Machine learning applied to data science
Machine learning has become increasingly important for data science analysis as it has been for a multitude of other fields. A defining characteristic of machine learning is the ability of a model to be trained on a set of representative data and then later used to solve similar problems. There is no need to explicitly program an application to solve the problem. A model is a representation of the real-world object.
For example, customer purchases can be used to train a model. Subsequently, predictions can be made about the types of purchases a customer might subsequently make. This allows an organization to tailor ads and coupons for a customer and potentially providing a better customer experience.

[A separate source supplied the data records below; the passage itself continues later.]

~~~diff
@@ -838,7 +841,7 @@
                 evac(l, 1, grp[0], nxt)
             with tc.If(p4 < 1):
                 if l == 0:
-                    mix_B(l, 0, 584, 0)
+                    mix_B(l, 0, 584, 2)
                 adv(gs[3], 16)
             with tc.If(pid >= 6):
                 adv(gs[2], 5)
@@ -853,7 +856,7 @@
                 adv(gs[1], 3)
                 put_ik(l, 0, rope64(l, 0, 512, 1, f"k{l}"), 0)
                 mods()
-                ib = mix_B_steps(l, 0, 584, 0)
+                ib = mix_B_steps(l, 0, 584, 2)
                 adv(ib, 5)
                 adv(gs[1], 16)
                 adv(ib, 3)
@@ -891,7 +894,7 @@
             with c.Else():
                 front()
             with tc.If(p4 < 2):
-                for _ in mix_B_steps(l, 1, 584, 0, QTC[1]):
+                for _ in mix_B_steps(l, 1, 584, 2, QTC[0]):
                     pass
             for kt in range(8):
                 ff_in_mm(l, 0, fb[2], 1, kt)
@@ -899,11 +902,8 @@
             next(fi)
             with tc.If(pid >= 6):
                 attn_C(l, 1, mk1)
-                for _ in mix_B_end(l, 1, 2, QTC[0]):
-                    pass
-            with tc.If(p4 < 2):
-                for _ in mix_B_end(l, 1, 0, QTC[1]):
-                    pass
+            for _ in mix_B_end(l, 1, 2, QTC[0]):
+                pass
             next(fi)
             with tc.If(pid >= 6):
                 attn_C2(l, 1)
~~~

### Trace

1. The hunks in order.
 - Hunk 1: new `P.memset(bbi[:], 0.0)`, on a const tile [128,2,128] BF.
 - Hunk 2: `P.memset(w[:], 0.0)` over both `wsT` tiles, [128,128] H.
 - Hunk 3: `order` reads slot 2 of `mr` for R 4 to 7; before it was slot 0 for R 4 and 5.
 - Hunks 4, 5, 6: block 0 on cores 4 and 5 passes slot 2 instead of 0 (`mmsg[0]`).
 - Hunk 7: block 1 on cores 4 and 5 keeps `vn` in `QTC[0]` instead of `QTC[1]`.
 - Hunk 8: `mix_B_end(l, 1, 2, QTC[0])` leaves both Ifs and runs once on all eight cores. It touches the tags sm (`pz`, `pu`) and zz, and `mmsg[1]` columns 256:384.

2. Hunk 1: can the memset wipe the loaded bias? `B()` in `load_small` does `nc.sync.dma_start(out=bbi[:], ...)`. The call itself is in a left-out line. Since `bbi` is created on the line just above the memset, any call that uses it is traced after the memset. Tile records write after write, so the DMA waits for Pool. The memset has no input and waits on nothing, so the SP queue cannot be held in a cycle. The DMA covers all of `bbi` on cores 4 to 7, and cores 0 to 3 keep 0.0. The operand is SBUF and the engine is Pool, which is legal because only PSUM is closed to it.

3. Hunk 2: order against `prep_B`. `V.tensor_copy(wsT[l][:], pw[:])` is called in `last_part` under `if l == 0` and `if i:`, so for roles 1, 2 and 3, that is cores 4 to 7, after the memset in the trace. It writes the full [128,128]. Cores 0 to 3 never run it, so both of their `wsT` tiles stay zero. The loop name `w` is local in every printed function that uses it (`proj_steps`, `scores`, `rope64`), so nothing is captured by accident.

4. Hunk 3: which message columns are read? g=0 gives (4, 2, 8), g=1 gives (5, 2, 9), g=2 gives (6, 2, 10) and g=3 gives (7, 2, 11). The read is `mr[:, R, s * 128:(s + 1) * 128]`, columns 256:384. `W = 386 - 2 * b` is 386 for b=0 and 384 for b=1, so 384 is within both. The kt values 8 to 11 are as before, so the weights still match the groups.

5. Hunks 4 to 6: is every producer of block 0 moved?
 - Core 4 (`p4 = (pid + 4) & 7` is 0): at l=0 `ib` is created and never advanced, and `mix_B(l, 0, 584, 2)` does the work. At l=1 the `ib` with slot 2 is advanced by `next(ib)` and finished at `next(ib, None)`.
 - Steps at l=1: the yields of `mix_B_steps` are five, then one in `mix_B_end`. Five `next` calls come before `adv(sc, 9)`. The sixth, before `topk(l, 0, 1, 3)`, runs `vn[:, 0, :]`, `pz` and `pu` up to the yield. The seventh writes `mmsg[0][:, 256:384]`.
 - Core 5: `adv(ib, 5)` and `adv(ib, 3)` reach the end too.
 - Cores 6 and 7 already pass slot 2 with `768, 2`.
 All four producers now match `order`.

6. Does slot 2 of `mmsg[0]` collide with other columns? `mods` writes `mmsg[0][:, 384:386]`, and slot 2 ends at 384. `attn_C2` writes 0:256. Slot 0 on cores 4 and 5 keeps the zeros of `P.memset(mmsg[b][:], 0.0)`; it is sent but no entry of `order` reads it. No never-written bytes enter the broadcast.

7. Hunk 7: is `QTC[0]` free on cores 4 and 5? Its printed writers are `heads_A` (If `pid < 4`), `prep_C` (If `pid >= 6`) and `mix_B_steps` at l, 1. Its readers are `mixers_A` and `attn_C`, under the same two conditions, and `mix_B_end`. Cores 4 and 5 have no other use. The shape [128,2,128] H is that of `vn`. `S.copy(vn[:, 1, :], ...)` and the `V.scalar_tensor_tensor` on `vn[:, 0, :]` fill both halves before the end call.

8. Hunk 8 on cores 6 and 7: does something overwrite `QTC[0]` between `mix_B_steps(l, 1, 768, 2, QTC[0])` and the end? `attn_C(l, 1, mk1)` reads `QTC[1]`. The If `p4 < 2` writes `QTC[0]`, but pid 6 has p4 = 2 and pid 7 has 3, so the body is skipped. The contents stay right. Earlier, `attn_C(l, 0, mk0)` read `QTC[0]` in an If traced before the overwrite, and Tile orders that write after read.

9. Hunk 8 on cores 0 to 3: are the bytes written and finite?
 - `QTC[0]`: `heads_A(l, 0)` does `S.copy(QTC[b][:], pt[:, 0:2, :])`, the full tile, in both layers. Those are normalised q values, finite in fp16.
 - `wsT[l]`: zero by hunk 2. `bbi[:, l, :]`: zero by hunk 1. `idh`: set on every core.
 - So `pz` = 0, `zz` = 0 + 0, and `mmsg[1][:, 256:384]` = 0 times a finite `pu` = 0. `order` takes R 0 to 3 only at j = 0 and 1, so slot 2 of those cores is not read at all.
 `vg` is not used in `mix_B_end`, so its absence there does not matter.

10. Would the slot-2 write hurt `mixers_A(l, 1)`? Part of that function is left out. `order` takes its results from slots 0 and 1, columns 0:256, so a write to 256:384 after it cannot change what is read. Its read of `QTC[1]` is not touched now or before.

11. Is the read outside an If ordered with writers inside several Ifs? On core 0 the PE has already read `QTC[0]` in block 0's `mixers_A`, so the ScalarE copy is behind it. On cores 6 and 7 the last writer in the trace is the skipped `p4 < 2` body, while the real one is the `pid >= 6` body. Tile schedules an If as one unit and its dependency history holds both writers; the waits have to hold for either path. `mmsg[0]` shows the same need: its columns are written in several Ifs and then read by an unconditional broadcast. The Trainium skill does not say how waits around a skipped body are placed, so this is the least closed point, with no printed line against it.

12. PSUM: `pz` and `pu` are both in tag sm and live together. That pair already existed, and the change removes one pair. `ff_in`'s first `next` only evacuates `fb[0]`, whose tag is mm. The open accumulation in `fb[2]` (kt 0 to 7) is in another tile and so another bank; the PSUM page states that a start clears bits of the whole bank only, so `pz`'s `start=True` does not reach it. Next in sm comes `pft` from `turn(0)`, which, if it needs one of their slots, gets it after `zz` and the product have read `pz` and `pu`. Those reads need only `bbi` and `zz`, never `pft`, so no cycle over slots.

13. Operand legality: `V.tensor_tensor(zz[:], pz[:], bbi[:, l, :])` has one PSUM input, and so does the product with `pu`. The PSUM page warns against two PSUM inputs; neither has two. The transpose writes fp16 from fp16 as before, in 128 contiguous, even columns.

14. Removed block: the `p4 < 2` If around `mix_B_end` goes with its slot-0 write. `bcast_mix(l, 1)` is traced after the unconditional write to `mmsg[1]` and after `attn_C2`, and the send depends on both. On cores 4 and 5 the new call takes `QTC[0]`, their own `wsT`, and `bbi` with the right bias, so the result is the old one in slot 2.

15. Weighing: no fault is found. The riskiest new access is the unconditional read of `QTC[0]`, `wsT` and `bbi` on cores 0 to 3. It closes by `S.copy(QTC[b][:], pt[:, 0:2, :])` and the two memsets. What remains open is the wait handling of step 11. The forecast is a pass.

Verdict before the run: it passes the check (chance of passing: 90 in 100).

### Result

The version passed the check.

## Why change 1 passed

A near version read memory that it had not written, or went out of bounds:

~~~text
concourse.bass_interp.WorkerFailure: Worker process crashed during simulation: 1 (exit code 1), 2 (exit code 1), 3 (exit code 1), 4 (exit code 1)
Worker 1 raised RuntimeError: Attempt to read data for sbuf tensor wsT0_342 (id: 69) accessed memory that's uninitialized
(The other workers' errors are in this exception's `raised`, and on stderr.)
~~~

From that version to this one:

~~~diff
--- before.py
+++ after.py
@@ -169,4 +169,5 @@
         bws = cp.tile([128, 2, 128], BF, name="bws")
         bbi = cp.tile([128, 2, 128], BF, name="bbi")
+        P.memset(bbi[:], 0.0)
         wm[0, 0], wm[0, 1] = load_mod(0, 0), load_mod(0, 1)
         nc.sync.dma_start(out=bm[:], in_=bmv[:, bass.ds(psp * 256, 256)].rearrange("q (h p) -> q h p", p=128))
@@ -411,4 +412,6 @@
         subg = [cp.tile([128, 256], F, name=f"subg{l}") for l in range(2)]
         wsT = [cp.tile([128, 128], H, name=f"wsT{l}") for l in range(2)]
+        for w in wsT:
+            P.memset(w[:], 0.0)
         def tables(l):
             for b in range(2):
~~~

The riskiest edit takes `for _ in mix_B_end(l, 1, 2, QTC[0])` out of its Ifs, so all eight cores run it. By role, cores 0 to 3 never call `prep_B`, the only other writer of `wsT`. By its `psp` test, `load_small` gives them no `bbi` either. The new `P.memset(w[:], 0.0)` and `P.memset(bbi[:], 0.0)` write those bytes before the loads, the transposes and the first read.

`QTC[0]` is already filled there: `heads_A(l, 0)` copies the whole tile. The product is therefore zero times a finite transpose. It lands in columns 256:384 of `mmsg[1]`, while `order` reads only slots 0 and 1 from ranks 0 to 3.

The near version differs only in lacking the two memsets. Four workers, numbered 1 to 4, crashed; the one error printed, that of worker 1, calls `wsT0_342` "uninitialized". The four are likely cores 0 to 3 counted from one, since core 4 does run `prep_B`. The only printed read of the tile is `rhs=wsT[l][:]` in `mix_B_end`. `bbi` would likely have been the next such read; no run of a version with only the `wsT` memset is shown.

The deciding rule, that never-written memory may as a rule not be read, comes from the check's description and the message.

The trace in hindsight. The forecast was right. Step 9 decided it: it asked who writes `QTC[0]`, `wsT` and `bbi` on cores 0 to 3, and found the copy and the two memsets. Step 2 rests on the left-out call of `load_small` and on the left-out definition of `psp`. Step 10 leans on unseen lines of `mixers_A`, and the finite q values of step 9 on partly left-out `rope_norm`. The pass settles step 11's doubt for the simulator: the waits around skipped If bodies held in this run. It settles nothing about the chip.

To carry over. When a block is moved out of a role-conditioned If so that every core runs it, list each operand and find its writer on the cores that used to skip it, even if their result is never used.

Training can be performed in one of several different approaches:
- Supervised learning: The model is trained with annotated, labeled, data showing corresponding correct results
- Unsupervised learning: The data does not contain results, but the model is expected to find relationships on its own
- Semi-supervised: A small amount of labeled data is combined with a larger amount of unlabeled data
- Reinforcement learning: This is similar to supervised learning, but a reward is provided for good results
There are several approaches that support machine learning. In Chapter 6, Machine Learning, we will illustrate three techniques:
- Decision trees: A tree is constructed using features of the problem as internal nodes and the results as leaves
- Support vector machines: This is used for classification by creating a hyperplane that partitions the dataset and then makes predictions
- Bayesian networks: This is used to depict probabilistic relationships between events
A Support Vector Machine (SVM) is used primarily for classification type problems. The approach creates a hyperplane to categorize data, which can be envisioned as a geometric plane that separates two regions. In a two-dimensional space, it will be a line. In a three-dimensional space, it will be a two-dimensional plane. In Chapter 6, Machine Learning, we will demonstrate how to use the approach using a set of data relating to the propensity of individuals to camp. We will use the Weka class, SMO
, to demonstrate this type of analysis.
The following figure depicts a hyperplane using a distribution of two types of data points. The lines represent possible hyperplanes that separate these points. The lines clearly separate the data points except for one outlier.
Once the model has been trained, the possible hyperplanes are considered and predictions can then be made using similar data.